Your task is to reproduce exactly the lines that run from the beginning of the data through the line where "The main loop makes" appears.
------------------------------------------------------------
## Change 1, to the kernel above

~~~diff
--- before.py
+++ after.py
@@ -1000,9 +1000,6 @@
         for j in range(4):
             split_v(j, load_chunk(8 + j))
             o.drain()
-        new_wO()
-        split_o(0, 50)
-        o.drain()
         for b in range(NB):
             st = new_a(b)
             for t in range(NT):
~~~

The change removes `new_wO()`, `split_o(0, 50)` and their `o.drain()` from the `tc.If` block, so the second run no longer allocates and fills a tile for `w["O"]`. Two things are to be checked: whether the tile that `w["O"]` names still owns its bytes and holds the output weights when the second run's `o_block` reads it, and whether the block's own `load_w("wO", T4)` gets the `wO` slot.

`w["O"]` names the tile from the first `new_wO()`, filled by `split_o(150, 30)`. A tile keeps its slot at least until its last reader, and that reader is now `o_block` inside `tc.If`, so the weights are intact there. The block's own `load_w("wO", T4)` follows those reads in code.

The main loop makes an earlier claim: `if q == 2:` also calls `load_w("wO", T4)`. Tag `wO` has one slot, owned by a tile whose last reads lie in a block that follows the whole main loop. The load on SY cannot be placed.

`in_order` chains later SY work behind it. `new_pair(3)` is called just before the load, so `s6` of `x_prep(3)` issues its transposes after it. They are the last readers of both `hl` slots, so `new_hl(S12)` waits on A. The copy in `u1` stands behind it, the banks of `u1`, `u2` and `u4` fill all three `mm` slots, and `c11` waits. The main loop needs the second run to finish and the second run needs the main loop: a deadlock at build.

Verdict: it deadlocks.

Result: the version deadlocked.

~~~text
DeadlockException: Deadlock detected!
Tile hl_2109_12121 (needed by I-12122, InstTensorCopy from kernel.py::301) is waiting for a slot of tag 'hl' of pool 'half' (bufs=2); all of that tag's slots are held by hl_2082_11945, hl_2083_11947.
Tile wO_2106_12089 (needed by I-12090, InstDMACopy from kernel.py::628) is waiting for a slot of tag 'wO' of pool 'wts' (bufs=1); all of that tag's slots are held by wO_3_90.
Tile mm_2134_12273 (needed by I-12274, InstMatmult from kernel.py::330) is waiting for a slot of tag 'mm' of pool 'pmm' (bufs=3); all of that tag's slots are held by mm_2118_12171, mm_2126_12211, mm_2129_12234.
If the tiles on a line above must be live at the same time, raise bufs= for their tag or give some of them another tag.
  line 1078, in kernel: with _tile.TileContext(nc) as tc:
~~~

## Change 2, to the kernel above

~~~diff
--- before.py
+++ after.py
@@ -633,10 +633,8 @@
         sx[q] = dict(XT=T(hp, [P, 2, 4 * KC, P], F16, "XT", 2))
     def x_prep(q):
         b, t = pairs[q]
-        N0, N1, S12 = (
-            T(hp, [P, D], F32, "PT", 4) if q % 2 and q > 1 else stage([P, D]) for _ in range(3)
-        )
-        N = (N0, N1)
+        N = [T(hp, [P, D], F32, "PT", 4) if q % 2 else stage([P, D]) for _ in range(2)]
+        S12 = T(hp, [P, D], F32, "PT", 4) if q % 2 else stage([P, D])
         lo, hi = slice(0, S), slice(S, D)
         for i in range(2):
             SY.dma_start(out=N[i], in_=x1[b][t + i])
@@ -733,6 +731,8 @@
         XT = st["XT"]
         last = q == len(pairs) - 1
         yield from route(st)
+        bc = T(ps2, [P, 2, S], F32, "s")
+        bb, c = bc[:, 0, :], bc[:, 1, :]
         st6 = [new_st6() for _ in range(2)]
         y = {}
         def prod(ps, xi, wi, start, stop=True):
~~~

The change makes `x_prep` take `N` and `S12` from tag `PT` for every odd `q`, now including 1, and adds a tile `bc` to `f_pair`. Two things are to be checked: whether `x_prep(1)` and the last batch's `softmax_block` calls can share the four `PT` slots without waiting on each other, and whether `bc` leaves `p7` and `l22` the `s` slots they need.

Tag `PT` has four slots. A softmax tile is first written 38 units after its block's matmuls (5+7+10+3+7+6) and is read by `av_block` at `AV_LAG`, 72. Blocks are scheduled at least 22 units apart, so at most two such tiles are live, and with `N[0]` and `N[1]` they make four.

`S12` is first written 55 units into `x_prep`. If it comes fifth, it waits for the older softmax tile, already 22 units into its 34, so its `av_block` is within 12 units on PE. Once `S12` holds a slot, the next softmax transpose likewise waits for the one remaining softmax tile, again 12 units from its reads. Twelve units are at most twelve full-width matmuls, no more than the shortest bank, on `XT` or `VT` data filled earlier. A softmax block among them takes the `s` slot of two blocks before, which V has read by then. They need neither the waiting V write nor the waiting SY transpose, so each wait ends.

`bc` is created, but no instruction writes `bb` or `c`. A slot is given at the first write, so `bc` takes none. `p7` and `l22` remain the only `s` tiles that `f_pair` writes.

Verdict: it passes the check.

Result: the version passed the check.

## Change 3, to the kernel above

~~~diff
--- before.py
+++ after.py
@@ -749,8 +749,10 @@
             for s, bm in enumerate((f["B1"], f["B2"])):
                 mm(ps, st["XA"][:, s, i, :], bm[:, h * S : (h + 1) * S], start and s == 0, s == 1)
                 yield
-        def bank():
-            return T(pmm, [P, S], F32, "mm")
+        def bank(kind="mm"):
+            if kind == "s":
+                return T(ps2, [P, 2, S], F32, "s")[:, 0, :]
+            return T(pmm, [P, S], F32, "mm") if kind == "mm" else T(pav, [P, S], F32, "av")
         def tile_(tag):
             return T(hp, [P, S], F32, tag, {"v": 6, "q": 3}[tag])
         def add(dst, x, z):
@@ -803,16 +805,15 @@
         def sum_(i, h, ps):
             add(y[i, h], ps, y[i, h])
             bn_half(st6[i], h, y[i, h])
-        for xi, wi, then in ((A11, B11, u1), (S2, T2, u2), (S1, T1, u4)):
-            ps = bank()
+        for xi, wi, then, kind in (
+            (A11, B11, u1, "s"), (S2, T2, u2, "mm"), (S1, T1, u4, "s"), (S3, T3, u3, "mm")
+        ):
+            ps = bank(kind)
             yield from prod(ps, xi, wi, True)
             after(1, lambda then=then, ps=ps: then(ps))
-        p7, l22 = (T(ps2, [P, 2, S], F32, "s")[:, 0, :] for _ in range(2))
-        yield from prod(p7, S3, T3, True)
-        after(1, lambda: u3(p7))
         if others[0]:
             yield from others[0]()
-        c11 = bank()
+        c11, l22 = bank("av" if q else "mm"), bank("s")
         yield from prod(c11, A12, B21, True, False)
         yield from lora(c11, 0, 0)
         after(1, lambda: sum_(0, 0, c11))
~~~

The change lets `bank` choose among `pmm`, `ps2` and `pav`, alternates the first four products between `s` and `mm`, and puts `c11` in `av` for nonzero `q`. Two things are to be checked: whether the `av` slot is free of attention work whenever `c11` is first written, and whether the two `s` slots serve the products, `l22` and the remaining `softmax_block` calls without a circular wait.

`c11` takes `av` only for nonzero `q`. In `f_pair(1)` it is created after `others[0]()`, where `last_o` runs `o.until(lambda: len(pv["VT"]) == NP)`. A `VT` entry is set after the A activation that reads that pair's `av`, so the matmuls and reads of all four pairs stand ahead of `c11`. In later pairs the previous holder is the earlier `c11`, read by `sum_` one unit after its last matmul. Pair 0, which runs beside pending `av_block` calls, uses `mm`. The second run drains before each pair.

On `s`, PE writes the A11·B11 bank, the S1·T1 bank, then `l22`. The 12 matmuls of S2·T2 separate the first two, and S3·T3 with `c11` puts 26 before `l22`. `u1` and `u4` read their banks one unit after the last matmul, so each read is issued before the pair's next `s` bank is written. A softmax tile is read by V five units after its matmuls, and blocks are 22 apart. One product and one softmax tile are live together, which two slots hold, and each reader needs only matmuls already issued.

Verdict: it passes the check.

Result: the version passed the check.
------------------------------------------------------------
ANSWER TO THIS PROBLEM.
## Change 1, to the kernel above

~~~diff
--- before.py
+++ after.py
@@ -1000,9 +1000,6 @@
         for j in range(4):
             split_v(j, load_chunk(8 + j))
             o.drain()
-        new_wO()
-        split_o(0, 50)
-        o.drain()
         for b in range(NB):
             st = new_a(b)
             for t in range(NT):
~~~

The change removes `new_wO()`, `split_o(0, 50)` and their `o.drain()` from the `tc.If` block, so the second run no longer allocates and fills a tile for `w["O"]`. Two things are to be checked: whether the tile that `w["O"]` names still owns its bytes and holds the output weights when the second run's `o_block` reads it, and whether the block's own `load_w("wO", T4)` gets the `wO` slot.

`w["O"]` names the tile from the first `new_wO()`, filled by `split_o(150, 30)`. A tile keeps its slot at least until its last reader, and that reader is now `o_block` inside `tc.If`, so the weights are intact there. The block's own `load_w("wO", T4)` follows those reads in code.

The main loop makes an earlier claim: `if q == 2:` also calls `load_w("wO", T4)`. Tag `wO` has one slot, owned by a tile whose last reads lie in a block that follows the whole main loop. The load on SY cannot be placed.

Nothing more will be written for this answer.